October 22, 2014

Mollie Ziegler Hemingway Inspires AF Writing Fellowship Attendees

By: Emily Hoosier

Mollie

Mollie Ziegler Hemingway paid a visit last week to the inaugural class of America’s Future Foundation’s Writing Fellowship. She is currently a senior writer at TheFederalist.com, and previously wrote in outlets such as the Wall Street Journal, the Washington Post and Christianity Today.

She sat down with us at 6:30 p.m. clutching a mug of coffee, and prefaced her talk with an explanation: she basically hasn’t slept in the past year. Launching a start-up media website can have that effect.

Hemingway’s experience as a successful freelance journalist and her educational background in a subject other than journalism inspired a rapid fire round of questions from us AF fellows sitting around the table.

When she said that she graduated with a degree in economics, rather than journalism, exhales filled the room with relief – especially from the economics major sitting next to me.

We asked her if her lack of college journalism experience helped or hurt her once she began working in the journalism industry. Her answer confirmed what I have heard around the Beltway over the past several months. Having an expertise in a topic other than journalism can give you an edge over other writers. In example, Hemingway said that her knowledge of economics helped her translate “market” into English as she wrote for the Wall Street Journal.

We then asked her how to build an expertise as a freelance journalist. To that, she gave three pieces of advice.

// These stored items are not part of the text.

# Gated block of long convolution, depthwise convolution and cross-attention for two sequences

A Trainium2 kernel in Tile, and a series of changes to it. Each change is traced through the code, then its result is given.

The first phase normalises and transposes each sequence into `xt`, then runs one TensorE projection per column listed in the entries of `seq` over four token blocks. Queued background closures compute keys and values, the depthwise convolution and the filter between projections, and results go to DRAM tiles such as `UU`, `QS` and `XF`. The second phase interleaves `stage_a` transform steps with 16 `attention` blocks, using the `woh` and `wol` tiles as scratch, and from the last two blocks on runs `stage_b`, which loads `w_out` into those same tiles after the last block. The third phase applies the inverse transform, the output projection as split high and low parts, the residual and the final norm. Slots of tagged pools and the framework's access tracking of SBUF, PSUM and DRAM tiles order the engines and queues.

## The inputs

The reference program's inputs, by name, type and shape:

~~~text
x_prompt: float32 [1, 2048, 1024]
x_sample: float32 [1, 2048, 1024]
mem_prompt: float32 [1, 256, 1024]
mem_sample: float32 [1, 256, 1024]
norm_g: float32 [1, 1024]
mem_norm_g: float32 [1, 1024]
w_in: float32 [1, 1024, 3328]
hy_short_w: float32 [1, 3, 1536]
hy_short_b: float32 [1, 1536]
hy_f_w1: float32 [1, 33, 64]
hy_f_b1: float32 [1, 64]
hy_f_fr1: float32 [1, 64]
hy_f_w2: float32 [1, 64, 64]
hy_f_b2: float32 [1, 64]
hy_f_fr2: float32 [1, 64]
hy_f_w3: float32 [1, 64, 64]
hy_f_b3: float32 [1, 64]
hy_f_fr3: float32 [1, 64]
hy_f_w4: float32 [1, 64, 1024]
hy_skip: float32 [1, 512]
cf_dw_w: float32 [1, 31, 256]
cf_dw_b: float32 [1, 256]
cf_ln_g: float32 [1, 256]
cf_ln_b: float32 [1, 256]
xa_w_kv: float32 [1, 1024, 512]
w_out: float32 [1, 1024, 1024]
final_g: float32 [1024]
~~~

  1. Choose a topic that you are interested in learning about, and then cover that topic as well as couple others. As a freelancer, she mostly wrote about economics, religion and baseball – things she was interested in.
  2. Read widely.
  3. Test your arguments with friends, especially friends who don’t always agree with you. She encouraged us to invite different perspectives, and listen.

She learned a thing or two in her experience editing at the Federalist, and shared a few common issues that writers struggle with.

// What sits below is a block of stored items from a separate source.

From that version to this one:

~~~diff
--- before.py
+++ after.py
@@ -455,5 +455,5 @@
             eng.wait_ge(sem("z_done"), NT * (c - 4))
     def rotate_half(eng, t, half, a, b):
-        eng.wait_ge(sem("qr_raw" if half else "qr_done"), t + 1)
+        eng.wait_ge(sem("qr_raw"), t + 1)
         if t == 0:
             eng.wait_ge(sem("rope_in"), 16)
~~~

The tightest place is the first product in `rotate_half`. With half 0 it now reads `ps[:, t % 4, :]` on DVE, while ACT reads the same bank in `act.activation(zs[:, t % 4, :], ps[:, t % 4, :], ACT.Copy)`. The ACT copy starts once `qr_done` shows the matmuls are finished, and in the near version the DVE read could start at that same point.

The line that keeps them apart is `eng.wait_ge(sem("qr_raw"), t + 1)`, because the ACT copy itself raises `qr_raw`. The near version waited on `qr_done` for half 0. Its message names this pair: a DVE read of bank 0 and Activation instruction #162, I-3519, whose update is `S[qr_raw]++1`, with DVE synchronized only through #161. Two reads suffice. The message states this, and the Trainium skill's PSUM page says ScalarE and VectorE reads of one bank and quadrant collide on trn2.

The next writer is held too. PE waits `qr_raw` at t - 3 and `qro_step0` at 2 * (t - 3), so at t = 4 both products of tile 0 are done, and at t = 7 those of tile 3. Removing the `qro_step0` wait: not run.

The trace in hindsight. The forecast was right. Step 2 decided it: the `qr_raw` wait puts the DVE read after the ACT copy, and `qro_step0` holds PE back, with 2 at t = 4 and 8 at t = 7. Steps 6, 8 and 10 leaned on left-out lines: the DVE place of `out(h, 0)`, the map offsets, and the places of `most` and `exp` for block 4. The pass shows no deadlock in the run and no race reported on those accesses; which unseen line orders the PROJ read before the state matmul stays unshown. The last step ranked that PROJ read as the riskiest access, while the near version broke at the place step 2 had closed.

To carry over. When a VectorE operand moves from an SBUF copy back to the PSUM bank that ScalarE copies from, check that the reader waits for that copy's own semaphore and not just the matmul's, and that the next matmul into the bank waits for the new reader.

  •  Conversational Writing.

Hemingway said that a lot of writers get into a pattern of writing in a stiff or formal tone. Empathy is an approach that she uses during her writing process. She said that if she’s writing about divorce, she thinks of someone she knows who has experienced divorce. That tactic can help keep the writing tone appropriate. Adam O’Neal also offered advice on the subject: read your articles aloud. Hearing the words out loud can expose either a conversational or textbook rhythm that your readers will hear

  • Opinion Writing.

The AF Writing Fellowship theme this week is about opinion writing. Hemingway’s advice on the subject is to, “spend time not writing opinions. It teaches you to put forth better arguments.”

  • If you’re wondering what the number one edit that Hemingway hands out to her writers, it’s “Show, don’t tell.”

An hour and three pages of notes later, Mollie Hemingway returned the coffee mug, and left with seven new, young fans.

 

Emily Hoosier works as the Program Officer at The National Journalism Center. She is from Chesapeake, VA, and went to university in the middle of Virginia’s Blue Ridge Mountains. Emily is also a member of the America’s Future Writing Fellowship Program.